What to produce
From the entries, copy every line that carries the string "norm".

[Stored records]
^^^^^^^^^^^^^^^^

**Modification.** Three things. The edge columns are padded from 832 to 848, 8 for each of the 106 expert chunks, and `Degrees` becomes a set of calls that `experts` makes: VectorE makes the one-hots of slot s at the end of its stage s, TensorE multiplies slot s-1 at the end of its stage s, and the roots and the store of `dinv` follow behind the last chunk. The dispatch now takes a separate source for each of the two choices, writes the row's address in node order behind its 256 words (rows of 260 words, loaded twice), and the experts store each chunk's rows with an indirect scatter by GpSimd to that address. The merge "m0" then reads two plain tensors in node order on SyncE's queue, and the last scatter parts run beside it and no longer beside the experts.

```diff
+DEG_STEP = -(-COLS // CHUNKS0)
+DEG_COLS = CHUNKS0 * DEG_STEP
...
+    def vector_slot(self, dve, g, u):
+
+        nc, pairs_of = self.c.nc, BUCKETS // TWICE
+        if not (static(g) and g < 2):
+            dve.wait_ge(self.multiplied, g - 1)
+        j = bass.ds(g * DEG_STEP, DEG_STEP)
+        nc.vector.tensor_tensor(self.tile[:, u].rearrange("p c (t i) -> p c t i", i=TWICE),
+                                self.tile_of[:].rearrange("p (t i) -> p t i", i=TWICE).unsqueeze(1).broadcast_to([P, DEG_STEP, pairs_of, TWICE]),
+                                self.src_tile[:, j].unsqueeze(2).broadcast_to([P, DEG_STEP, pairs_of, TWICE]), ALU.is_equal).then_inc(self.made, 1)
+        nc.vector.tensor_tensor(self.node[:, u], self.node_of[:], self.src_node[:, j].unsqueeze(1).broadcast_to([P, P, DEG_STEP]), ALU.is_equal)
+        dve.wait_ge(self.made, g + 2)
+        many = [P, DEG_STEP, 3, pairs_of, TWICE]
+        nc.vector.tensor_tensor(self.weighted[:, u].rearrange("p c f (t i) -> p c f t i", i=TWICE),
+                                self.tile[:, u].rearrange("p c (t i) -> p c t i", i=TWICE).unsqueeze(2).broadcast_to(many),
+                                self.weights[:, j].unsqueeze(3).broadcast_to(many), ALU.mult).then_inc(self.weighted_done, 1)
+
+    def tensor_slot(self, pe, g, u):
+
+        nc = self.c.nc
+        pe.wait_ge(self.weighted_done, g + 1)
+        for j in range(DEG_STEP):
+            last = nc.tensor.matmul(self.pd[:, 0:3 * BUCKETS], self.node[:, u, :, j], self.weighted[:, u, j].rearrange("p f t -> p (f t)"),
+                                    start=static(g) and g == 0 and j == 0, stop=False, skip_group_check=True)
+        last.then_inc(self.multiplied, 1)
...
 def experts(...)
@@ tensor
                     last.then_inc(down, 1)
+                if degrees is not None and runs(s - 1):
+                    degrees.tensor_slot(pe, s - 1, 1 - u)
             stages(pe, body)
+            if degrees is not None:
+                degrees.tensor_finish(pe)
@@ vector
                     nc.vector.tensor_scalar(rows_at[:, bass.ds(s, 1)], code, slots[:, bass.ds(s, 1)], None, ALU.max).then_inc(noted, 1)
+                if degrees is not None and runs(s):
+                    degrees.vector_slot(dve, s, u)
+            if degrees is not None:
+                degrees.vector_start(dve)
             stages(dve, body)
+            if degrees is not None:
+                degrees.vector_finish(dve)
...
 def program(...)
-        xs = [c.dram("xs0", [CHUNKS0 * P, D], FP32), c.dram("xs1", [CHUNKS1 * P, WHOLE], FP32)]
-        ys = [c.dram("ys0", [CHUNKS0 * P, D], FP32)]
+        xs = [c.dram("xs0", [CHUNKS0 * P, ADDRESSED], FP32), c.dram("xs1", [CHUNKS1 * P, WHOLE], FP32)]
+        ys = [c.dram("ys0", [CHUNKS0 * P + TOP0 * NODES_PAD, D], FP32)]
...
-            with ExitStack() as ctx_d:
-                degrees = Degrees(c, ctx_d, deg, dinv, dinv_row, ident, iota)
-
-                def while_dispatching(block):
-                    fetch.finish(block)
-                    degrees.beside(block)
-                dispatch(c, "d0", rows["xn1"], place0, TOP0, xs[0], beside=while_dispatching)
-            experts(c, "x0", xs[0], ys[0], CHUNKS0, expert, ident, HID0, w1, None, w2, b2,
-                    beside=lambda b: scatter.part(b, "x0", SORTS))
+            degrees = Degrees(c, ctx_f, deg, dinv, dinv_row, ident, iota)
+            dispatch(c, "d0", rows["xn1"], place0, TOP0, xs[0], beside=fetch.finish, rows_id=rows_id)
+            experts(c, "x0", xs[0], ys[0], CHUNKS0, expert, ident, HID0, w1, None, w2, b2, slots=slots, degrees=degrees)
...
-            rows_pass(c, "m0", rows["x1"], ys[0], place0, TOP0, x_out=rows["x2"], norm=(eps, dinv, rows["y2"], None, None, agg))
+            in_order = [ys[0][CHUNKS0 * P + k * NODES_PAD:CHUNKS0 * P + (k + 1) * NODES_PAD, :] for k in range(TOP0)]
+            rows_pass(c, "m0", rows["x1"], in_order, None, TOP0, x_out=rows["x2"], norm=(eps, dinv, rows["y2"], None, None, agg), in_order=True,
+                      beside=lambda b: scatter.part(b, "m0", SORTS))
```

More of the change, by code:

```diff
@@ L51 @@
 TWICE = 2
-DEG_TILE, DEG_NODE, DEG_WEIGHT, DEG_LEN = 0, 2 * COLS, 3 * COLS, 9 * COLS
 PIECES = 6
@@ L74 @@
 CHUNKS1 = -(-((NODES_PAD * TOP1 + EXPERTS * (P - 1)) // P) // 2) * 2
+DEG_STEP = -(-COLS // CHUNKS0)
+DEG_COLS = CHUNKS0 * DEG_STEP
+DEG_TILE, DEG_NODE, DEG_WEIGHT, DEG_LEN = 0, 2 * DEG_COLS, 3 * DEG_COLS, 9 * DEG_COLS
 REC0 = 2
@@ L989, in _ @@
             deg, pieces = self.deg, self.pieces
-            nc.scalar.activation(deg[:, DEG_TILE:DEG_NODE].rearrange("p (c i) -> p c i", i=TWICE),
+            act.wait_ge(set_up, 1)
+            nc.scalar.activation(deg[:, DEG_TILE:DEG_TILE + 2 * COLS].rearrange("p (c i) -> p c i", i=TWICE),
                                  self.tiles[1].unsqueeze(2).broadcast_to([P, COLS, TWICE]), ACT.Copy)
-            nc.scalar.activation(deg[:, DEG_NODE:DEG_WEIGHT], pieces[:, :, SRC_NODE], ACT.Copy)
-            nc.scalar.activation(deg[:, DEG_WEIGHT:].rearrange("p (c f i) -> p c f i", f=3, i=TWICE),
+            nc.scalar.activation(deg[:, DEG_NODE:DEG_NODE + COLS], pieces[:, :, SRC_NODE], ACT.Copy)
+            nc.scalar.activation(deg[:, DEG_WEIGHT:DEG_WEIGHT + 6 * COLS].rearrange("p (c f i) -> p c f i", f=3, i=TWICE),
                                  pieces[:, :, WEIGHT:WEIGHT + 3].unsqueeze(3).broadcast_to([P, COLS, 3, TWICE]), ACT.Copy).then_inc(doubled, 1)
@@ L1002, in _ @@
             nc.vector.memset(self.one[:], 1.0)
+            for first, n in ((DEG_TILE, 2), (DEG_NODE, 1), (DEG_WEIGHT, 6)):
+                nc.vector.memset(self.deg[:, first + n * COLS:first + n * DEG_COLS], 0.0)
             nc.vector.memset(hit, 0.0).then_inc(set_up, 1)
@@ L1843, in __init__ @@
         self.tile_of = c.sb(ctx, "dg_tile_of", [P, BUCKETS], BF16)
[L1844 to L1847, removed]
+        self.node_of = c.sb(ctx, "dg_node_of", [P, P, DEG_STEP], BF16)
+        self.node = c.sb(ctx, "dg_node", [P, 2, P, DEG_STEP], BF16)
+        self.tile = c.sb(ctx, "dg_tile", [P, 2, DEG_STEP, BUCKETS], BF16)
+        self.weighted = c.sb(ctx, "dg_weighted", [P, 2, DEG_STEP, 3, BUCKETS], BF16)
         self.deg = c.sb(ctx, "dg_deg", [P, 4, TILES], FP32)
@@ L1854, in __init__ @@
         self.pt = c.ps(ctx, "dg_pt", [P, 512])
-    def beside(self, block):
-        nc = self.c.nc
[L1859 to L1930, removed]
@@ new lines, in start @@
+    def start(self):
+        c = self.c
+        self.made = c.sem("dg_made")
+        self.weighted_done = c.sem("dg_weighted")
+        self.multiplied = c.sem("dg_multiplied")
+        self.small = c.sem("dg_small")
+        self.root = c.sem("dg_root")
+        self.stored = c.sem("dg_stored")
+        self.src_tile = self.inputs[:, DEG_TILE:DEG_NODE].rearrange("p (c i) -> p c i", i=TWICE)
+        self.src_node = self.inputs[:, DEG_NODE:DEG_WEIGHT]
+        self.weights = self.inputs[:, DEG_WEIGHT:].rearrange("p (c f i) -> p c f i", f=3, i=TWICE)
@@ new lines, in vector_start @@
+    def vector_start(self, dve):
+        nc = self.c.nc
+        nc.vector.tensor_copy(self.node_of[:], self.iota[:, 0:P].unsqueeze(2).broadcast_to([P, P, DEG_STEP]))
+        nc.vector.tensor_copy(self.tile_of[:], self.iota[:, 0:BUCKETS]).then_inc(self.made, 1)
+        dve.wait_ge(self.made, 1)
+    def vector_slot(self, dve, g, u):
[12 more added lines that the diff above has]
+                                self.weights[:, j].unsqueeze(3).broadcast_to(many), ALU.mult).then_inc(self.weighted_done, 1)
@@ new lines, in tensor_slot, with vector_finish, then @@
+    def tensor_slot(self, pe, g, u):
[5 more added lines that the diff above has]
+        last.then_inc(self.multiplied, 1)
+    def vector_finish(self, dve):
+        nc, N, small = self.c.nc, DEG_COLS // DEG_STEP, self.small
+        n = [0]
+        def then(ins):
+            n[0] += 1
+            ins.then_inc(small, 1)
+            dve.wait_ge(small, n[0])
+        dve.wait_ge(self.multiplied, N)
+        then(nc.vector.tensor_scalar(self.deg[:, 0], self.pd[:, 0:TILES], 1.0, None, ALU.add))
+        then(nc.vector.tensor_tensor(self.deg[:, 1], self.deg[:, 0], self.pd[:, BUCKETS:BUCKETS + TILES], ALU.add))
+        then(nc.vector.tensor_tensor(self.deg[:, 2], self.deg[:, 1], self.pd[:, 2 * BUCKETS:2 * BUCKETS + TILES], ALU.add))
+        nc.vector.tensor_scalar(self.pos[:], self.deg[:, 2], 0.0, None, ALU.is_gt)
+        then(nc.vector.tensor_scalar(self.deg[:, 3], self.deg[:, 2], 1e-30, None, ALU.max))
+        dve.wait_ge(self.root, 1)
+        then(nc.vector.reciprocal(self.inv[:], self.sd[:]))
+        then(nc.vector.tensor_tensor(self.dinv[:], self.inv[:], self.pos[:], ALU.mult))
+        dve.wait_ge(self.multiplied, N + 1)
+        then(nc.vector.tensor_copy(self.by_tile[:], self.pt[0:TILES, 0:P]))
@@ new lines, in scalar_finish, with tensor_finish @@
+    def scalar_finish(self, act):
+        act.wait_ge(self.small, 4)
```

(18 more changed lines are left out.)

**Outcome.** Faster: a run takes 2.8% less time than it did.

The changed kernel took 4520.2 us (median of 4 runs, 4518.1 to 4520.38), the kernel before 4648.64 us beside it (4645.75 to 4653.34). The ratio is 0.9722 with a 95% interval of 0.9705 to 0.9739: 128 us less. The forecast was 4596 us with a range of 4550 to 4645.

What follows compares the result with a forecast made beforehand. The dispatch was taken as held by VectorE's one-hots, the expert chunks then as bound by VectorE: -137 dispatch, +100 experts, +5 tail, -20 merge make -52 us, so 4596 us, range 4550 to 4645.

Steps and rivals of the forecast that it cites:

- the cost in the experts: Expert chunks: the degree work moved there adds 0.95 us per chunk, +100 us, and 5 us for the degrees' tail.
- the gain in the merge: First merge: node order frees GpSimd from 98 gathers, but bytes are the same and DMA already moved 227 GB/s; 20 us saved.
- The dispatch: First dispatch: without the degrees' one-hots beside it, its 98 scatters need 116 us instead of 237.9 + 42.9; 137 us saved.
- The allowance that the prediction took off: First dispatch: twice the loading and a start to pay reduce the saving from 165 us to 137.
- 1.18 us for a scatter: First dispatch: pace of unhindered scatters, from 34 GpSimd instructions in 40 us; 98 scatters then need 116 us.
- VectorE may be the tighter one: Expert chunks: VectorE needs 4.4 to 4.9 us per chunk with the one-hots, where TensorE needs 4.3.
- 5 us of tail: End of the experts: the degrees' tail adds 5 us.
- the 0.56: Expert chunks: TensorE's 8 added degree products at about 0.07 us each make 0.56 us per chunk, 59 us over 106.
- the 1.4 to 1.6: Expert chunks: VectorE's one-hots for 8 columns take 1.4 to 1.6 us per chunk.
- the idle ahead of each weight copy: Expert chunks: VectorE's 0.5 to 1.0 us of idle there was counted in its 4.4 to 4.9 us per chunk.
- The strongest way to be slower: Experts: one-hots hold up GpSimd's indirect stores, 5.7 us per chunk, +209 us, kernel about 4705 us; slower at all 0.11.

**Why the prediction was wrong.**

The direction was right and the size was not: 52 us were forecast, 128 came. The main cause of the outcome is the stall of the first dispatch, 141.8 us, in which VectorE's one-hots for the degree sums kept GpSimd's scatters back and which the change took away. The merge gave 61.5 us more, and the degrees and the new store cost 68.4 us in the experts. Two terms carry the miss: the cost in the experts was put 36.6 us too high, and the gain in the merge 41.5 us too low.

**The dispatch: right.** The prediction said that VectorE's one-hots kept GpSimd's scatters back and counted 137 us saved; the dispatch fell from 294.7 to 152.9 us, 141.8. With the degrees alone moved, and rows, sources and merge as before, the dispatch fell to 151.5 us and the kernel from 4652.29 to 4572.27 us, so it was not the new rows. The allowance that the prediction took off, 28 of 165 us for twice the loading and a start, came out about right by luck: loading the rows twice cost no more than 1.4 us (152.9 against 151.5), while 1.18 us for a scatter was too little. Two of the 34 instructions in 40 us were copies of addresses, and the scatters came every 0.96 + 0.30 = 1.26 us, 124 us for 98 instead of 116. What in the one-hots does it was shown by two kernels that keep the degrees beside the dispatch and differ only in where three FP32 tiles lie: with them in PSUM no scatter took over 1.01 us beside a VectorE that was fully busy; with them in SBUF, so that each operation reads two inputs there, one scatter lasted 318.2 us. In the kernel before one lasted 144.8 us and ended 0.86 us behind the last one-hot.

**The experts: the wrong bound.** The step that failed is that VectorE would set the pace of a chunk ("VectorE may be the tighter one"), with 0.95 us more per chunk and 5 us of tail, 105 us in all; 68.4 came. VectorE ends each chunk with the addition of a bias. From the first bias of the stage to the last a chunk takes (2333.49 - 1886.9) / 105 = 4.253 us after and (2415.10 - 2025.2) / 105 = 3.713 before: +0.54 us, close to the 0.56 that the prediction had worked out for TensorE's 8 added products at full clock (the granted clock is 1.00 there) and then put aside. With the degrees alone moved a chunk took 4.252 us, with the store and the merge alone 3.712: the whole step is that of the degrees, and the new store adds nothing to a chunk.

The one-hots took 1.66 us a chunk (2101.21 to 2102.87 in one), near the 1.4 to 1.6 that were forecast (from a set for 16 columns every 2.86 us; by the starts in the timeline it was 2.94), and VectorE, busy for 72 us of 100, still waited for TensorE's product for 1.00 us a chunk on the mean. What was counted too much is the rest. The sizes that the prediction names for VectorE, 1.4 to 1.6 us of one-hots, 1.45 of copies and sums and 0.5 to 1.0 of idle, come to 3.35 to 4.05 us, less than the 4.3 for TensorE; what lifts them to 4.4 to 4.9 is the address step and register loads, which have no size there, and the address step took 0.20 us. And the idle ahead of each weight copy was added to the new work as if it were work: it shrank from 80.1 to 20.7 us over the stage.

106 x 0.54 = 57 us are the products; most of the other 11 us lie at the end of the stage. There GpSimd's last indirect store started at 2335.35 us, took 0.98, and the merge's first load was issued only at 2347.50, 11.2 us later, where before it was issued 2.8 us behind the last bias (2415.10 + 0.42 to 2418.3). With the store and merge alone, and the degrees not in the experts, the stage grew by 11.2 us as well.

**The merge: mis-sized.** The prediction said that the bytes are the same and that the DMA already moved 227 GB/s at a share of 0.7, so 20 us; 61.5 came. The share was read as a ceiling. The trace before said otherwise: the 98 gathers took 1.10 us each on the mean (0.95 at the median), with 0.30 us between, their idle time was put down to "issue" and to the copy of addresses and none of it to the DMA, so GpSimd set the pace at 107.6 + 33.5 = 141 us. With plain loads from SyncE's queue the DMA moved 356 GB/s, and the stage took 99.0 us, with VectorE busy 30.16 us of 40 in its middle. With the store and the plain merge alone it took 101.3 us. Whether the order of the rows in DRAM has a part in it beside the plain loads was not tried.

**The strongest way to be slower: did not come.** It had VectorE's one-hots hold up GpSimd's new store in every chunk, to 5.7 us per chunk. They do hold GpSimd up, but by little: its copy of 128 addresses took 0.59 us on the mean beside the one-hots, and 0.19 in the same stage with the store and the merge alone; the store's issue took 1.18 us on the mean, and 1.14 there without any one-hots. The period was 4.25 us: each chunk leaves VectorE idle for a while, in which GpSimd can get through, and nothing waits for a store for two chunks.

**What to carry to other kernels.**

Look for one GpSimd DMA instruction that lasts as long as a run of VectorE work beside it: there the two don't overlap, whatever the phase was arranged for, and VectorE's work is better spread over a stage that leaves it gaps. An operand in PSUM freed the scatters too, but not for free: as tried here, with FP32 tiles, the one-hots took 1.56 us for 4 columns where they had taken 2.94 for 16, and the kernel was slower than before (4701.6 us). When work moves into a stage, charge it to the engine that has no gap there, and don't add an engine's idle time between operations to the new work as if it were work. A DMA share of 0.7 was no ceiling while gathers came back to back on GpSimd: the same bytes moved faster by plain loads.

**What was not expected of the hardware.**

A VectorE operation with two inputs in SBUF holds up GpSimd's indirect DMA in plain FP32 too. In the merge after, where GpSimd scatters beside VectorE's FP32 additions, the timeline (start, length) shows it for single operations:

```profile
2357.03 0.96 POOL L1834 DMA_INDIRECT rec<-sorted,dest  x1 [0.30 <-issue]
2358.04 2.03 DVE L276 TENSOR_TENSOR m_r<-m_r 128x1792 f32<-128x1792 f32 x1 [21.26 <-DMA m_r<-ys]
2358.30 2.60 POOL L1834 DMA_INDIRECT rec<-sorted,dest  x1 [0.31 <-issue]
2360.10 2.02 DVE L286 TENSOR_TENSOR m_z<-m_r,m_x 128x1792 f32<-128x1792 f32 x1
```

^^^^^^^^^^^^^^^^

Answer box
-            rows_pass(c, "m0", rows["x1"], ys[0], place0, TOP0, x_out=rows["x2"], norm=(eps, dinv, rows["y2"], None, None, agg))
+            rows_pass(c, "m0", rows["x1"], in_order, None, TOP0, x_out=rows["x2"], norm=(eps, dinv, rows["y2"], None, None, agg), in_order=True,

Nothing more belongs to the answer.